9 Jun 2014

Tribe leader’s message to England team: help save our forest

Two weeks ago, with World Cup 2014 preparations in full swing, protesters from the Kayapo people of the Amazon joined other indigenous people in a clash with the Brazilian riot police.

Just now, two of them walked into the Channel 4 News studio to tell me why they’re on the streets.

Chief Raoni, who’s 84, spoke in his native language while Chief Megaron, 63, translated that into Portuguese, while yet another translator put it into English.

“I like football,” says Raoni, “and the children in our village play it well. But we also have our own sport, hitting coconuts with our war clubs. If the canopy of the forest disappears, and the sun is hot, and strong winds blow – our lifestyle will also disappear.”

I asked if they have a message for the English football team and fans. Raoni said: “Please tell those clearing the forest to stop. I am very worried about it.”

The Kayapo live in a protected area of the Amazon, but the two men showed me on the map how, right up to the borders of that area – which is the size of the UK – there has been massive deforestation. Megaron’s fingers traced the route of the river Xingu: from the soya plantations upstream into the waters where they drink and fish.

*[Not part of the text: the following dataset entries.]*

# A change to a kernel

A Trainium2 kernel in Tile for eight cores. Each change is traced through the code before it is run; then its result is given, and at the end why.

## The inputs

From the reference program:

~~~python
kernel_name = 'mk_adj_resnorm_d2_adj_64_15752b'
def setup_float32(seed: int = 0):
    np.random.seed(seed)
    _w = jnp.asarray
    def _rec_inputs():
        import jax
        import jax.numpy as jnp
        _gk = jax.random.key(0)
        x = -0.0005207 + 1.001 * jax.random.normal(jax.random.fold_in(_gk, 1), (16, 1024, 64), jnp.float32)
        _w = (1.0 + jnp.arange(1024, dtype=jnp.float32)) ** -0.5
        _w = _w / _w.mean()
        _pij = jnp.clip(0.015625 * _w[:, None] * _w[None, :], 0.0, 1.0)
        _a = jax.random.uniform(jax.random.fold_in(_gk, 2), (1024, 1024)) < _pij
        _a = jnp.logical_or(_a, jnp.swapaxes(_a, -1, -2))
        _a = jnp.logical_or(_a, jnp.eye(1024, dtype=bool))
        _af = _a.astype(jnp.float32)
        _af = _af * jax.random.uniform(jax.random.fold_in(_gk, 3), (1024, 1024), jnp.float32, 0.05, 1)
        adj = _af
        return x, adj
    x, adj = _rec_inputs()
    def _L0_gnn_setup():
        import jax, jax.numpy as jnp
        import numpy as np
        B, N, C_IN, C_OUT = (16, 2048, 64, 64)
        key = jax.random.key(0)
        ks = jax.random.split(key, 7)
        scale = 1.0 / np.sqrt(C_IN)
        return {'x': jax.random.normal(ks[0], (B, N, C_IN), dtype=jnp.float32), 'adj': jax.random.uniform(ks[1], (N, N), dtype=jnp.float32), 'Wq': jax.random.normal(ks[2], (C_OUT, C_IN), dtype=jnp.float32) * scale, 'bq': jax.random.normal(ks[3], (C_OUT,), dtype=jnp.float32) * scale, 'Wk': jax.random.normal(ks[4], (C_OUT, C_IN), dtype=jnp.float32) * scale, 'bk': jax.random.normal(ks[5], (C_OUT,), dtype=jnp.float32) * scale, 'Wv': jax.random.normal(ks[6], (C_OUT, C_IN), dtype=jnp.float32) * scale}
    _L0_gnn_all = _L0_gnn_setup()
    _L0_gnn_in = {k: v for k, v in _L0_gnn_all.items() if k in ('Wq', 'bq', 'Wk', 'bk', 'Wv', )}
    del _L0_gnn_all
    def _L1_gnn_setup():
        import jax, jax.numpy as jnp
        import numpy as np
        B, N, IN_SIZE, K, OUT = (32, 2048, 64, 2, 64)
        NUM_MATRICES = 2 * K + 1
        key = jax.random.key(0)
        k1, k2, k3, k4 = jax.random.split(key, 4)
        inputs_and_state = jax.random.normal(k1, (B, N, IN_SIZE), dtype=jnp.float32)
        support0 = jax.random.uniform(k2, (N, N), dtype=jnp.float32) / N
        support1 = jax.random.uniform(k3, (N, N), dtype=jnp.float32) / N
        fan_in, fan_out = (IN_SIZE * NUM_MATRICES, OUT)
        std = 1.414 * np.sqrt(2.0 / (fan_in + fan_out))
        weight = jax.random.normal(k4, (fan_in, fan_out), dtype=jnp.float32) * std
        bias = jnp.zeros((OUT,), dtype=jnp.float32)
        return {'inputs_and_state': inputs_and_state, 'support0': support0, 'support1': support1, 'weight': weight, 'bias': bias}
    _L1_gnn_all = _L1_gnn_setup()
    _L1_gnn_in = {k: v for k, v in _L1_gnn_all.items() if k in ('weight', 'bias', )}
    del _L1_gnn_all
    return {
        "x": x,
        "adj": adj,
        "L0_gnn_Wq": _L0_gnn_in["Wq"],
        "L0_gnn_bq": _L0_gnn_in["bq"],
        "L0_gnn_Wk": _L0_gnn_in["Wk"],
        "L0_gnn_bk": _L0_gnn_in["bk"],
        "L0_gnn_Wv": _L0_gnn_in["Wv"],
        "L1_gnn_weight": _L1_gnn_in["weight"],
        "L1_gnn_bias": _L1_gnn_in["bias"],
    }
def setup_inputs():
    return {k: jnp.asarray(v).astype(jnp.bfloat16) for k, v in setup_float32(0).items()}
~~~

The water is now so polluted, they tell me, that “we cannot see the fish when we are trying to hunt them with bow and arrow”.

09_rainforest_w

The 8,000 people in the tribe depend on a fragile ecosystem supporting 250 food plants and more than 600 medicinal plants.

Campaigners have mounted a legal battle to prevent a massive dam at Belo Monte, which they claim will ruin the habitat of the indigenous people.  Each time an open court judgment goes against development of the Amazon, the Brazilian Supreme Court has set it aside in closed chambers.

Raoni has a three inch lip plate and some very impressive ear adornments. When I tried to thank the two men, the translator told me there is no word for thank-you in their language, because if you give a gift it’s up to you: instead the word “maycumbre” expresses wellbeing.

Interviewing Chief Raoni, albeit on a burning modern issue, was also like conversing with the deep past of the human race: the Kayapo were not contacted until 1965.

It’s one of the most amazing encounters I’ve ever had – and one that nobody in the world will be able to have again if we let development and resource speculation destroy what’s left of the world’s indigenous peoples.